Within the broader Koopman-learning ecosystem, kooplearn is positioned as more general than packages centered mainly on DMD variants. The paper explicitly contrasts it with PyDMD, pykoopman, pykoop, DLKoopman, and KoopmanLab. In this comparison, DLKoopman is a deep autoencoder-based package for learned Koopman embeddings and linear latent dynamics, with separate StatePred and TrajPred workflows and a strong emphasis on representation learning and prediction (Dey et al., 2022). kooplearn, by contrast, places linear, kernel, and deep estimators in one sklearn-style operator-learning framework and extends its scope to transfer operators and infinitesimal generators (Turri et al., 24 Dec 2025).

Related research directions illustrate what sits adjacent to, but not identical with, kooplearn’s core identity. “Koopman Learning with Episodic Memory” augments sliding EDMD with nearest-neighbor retrieval over local Koopman spectra for non-stationary prediction (Redman et al., 2023). “Koopa” uses Koopman predictors inside a deep forecasting architecture for non-stationary time series, combining global and local operators after Fourier-based decomposition (Liu et al., 2023). “Conformal Online Learning of Deep Koopman Linear Embeddings” introduces event-triggered online updates for deep Koopman models using a conformal-style model-consistency criterion (Gao et al., 16 Nov 2025). These works point toward memory-augmented, non-stationary, or online operator learning, whereas kooplearn’s paper centers on a general-purpose library for evolution-operator estimation, spectral decomposition, and benchmarking.

6. Limitations, caveats, and scientific significance

The paper is clear that kooplearn does not claim universal superiority across all settings. Different estimator families suit different problems. Kernel methods can be computationally expensive without sketching or Nyström approximations; deep methods require more modeling choices and reliance on external deep-learning frameworks; generator learning is more specialized, especially for diffusion processes and settings where equilibrium data or physical priors are meaningful (Turri et al., 24 Dec 2025).
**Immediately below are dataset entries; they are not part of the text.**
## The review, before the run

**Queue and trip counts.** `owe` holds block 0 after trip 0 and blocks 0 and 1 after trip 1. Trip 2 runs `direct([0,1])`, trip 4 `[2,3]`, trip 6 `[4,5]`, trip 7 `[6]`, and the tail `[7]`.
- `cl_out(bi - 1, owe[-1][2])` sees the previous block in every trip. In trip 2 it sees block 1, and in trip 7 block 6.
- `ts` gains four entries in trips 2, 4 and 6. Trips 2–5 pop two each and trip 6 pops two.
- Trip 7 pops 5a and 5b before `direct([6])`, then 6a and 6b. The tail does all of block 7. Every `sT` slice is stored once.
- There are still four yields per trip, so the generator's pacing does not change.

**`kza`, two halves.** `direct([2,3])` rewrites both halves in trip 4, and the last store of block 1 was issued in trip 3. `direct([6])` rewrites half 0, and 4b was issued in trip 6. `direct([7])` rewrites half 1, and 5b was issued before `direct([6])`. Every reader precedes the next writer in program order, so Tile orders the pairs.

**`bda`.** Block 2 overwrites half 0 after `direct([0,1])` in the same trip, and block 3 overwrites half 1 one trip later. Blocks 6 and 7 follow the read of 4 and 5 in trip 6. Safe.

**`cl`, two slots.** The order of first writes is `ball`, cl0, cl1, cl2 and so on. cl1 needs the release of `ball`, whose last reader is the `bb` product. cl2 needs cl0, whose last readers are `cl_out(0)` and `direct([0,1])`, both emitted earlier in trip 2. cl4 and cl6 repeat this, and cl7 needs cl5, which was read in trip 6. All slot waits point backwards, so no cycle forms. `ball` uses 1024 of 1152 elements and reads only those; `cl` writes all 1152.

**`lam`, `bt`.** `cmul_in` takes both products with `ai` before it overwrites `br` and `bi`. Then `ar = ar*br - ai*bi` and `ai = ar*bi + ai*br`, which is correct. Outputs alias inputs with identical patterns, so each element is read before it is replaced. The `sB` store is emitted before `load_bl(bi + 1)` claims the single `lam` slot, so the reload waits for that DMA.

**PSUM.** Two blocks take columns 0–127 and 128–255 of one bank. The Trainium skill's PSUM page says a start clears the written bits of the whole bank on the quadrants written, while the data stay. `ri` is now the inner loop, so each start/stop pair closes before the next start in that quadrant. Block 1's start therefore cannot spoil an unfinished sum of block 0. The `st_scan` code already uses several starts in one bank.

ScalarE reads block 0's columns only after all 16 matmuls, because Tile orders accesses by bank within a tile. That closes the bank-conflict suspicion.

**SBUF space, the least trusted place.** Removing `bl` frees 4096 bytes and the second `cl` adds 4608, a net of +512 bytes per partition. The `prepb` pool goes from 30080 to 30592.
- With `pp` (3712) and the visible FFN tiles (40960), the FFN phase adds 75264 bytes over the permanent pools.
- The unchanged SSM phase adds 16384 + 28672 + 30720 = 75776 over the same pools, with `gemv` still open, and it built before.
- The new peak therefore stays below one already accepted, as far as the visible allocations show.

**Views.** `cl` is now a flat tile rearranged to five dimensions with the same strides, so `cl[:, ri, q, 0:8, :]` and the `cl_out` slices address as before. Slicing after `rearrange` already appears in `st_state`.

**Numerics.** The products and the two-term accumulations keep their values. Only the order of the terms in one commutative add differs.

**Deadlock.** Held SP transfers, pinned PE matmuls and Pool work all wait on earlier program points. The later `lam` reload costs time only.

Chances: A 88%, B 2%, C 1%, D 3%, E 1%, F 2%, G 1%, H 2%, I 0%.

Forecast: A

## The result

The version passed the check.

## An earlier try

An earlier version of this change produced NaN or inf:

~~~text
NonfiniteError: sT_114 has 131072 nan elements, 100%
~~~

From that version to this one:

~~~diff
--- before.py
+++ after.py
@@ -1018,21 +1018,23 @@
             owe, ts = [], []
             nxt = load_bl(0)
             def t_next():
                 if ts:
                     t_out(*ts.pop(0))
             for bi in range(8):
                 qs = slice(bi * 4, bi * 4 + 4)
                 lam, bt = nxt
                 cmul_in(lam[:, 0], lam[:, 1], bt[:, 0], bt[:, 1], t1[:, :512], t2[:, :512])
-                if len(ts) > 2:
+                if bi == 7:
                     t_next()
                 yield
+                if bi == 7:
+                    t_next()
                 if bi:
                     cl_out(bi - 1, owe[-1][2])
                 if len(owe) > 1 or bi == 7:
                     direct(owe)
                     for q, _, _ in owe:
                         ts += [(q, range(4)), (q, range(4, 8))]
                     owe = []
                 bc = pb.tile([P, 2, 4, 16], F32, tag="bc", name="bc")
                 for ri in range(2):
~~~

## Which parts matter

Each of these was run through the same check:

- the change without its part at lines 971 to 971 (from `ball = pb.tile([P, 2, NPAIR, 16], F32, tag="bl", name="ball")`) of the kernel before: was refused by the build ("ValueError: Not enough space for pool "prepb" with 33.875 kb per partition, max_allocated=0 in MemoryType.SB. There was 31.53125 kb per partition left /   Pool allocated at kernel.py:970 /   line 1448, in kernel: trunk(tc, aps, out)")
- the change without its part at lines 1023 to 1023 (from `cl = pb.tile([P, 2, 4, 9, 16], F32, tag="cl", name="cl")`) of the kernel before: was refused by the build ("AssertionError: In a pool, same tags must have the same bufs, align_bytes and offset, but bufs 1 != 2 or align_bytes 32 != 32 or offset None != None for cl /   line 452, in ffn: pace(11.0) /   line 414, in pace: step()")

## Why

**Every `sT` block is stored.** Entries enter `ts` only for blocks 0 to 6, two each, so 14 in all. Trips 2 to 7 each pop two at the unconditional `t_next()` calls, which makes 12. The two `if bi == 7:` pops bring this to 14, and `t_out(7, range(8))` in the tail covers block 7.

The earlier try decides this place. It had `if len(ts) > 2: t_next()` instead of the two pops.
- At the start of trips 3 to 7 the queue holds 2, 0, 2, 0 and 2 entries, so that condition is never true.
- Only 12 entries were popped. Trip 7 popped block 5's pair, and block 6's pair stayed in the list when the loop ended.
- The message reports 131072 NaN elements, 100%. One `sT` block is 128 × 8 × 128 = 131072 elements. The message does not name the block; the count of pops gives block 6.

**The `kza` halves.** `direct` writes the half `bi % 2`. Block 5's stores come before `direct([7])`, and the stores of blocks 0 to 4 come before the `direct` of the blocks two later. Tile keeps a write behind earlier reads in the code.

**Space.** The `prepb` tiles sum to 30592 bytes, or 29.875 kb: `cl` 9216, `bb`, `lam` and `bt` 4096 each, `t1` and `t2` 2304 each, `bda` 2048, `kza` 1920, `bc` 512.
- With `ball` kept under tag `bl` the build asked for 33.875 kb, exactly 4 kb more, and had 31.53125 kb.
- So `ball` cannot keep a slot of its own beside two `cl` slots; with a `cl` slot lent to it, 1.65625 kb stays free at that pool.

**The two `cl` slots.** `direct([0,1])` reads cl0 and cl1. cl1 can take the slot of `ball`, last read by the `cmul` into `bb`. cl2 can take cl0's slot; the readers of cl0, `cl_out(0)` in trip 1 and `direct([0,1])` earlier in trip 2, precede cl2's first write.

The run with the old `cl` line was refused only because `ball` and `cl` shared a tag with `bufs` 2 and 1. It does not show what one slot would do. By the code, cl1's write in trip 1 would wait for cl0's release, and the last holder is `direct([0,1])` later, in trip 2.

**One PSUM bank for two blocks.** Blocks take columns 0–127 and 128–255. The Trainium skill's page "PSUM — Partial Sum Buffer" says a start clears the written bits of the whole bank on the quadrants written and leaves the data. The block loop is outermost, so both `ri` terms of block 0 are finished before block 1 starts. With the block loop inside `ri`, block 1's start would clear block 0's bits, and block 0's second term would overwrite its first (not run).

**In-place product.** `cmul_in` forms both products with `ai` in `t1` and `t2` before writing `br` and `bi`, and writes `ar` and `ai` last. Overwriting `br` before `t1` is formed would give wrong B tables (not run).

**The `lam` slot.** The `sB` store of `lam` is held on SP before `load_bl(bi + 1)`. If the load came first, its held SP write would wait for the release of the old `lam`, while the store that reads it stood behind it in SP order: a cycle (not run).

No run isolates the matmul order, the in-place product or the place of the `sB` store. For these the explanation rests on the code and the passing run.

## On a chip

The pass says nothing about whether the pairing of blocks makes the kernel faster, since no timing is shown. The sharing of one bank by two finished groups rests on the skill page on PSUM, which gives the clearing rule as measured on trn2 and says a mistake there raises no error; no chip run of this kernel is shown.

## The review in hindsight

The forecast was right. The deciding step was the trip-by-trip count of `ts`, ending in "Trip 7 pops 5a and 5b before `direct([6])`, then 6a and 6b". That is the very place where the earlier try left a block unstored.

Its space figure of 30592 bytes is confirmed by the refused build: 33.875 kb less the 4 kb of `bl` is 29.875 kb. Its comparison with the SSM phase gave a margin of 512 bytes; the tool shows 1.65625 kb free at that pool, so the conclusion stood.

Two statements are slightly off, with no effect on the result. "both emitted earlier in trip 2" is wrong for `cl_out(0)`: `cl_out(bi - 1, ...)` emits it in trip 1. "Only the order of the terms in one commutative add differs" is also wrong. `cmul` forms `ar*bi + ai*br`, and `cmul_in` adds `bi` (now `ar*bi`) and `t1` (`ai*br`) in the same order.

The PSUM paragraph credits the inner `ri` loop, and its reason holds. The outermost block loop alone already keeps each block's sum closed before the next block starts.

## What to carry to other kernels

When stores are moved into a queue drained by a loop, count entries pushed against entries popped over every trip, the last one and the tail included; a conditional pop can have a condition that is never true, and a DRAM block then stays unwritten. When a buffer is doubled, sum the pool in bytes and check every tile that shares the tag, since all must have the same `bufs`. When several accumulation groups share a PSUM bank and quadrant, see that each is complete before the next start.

A further caveat is documentary rather than algorithmic. The paper is a software overview, so it does not fully print all empirical objectives or API details for methods such as reduced-rank regression, VAMP, or spectral contrastive learning. For full technical depth, the reader must consult the referenced papers and the documentation. The central challenge of Koopman learning also remains intact: performance depends strongly on the quality of observables or learned representation ff5.

The intended audience follows directly from that scope. The paper identifies likely users in dynamical systems, operator theory, scientific machine learning, model reduction, molecular kinetics, metastable stochastic dynamics, and related areas. It also explicitly describes the package as valuable for research, education, rapid prototyping, and exploratory analysis of dynamical systems.

The broader significance of kooplearn lies in its attempt to standardize a fragmented field. A plausible implication is that its greatest contribution is infrastructural as much as algorithmic: it provides a common software layer in which linear, kernel, and deep operator-learning methods can be fitted, benchmarked, and compared under a shared API and shared datasets. In a literature where many Koopman methods appear as specialized implementations tied to one estimator family or one application domain, kooplearn formalizes evolution-operator learning as a reusable machine-learning workflow (Turri et al., 24 Dec 2025).